To better understand that danger, Dr. Horton and his colleagues set out to identify the cities where the greatest numbers of birds encounter the most artificial light during nighttime migration.

“Coming up with rankings was priority No. 1: Where are the greatest threats and how do those threats vary by season?” he said.

To measure light pollution, he and his colleagues collected monthly NASA satellite snapshots over six years. To measure migration, they analyzed activity recorded at nearly 150 weather radar stations over more than two decades.

During spring migration, the cities that pose the greatest threat to birds are Chicago, Houston, Dallas, Los Angeles and St. Louis, they found. (New York ranked eighth.) During fall migration, the most dangerous cities are Chicago, Houston, Dallas, Atlanta and New York.

The researchers also found that, on average, about half of all migrating birds pass through a given city over six nights in the spring and seven nights in the fall. (The nights are not necessarily consecutive.) That, Dr. Horton said, could help direct efforts to save the birds.

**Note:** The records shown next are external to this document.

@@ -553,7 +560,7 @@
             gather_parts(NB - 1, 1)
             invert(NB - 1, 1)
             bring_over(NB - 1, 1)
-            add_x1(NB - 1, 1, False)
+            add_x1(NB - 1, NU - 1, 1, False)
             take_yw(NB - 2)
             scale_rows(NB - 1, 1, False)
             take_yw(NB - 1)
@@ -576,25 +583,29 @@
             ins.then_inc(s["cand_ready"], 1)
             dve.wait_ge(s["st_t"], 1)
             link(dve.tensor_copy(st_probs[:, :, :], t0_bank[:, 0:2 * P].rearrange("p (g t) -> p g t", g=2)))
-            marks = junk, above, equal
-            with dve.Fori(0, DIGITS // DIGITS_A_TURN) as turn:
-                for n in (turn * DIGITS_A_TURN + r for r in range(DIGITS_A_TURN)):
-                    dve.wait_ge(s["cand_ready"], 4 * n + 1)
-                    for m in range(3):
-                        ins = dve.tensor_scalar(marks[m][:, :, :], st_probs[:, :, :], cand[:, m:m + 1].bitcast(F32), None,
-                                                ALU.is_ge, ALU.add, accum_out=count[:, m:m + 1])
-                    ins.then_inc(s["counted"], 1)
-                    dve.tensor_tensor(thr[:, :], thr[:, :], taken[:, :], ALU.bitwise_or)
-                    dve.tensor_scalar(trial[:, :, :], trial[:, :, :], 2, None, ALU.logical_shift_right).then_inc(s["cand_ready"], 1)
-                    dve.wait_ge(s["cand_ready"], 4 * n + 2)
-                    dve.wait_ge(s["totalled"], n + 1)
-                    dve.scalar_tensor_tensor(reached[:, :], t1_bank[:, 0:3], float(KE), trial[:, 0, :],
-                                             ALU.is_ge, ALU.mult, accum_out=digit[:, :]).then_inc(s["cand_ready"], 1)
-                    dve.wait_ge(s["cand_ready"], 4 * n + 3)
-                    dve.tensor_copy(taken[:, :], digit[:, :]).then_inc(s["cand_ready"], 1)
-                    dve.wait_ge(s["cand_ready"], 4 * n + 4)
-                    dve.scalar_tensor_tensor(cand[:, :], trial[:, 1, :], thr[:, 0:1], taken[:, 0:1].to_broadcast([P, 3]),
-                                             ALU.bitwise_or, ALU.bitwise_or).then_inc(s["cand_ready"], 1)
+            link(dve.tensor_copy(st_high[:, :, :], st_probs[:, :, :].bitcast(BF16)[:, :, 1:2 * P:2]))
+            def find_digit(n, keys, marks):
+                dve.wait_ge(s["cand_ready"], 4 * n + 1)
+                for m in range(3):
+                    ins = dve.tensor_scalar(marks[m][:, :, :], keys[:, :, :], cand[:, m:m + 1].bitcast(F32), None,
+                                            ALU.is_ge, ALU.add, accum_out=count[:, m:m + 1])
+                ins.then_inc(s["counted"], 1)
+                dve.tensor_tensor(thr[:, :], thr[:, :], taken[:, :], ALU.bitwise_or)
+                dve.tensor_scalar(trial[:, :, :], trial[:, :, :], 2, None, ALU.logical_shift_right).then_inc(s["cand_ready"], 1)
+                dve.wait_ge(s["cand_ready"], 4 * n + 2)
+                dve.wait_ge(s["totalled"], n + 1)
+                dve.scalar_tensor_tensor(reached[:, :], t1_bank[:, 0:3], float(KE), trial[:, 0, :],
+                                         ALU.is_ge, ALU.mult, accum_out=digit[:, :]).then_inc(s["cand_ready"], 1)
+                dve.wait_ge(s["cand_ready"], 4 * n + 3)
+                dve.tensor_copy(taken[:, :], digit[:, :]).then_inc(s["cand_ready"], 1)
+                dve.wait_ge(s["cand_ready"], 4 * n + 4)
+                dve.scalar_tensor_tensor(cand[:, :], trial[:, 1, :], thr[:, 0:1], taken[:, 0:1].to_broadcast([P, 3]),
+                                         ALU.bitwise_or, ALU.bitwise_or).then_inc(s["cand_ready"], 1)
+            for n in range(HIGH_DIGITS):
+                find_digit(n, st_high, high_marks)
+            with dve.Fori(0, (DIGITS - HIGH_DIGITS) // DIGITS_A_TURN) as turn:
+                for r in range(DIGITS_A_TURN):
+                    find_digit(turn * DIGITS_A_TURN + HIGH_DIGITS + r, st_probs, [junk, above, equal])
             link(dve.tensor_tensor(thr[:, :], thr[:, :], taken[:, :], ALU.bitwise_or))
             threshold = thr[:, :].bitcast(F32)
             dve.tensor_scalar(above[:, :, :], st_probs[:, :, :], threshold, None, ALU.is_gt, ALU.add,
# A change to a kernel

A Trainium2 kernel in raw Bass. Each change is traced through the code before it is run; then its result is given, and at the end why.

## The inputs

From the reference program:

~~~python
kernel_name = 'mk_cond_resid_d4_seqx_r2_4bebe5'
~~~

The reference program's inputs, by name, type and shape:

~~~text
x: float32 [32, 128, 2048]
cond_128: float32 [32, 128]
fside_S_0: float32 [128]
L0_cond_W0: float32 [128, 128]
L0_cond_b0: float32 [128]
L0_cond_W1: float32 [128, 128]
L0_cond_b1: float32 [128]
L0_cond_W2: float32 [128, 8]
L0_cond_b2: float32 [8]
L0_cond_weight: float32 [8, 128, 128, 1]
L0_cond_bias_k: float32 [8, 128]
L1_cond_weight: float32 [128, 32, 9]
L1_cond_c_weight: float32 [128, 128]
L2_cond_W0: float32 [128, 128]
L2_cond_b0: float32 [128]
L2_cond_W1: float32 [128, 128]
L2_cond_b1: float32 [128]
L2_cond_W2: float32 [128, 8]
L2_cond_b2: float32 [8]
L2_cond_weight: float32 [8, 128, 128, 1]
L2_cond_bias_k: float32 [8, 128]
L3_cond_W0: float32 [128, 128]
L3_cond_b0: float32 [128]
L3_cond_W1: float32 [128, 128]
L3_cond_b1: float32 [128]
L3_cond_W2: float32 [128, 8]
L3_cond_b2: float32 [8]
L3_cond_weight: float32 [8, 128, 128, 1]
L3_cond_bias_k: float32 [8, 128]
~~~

“Minimal changes can have a big consequence,” he said. “We don’t expect that cities are going to turn their lights off for 90 straight days, but if they were willing to do it in a dynamic way — they were willing to do it for seven nights — that could be quite impactful.”

It is still not fully understood why birds find artificial lights so disorienting, but the phenomenon has long been documented. Bird deaths have been observed at lighthouses, for example, for more than a century.

About a decade ago, several researchers, including Dr. Horton, found an opportunity to study the phenomenon up close: From 2008 to 2016, they observed birds around the annual Sept. 11 “Tribute in Light Memorial” in Manhattan, in which two bright pillars of light illuminate the night sky.

The results, which they published in 2017, showed that when the lights, which stretch for up to four miles, were on, birds gathered around them in greater densities, flew in circles and vocalized loudly. During brief periods in which the lights were shut off, however, the birds quickly resumed normal behavior.

Since the late 1990s, New York City Audubon has collected reports on dead birds in the region to better understand the problem. From 1997 to 2011, the species with the most fatal collisions with buildings was the white-throated sparrow, the group found.

Generally, smaller birds are more likely to die in building collisions, Dr. Horton said. Recent research has also found that songbirds are more susceptible to meeting such ends, suggesting that they may unwittingly lure one another to their death with their lilting calls.

While artificial light has long been identified as a key threat to birds, so, too, has glass. Building glass can be so clear that the birds don’t notice it, or it can reflect nearby trees, tricking birds into flying into it. To solve the problem, some buildings have installed glass with patterns of dots noticeable only up close or glass made with a pattern that reflects ultraviolet light, which is faint or imperceptible to people but not to birds.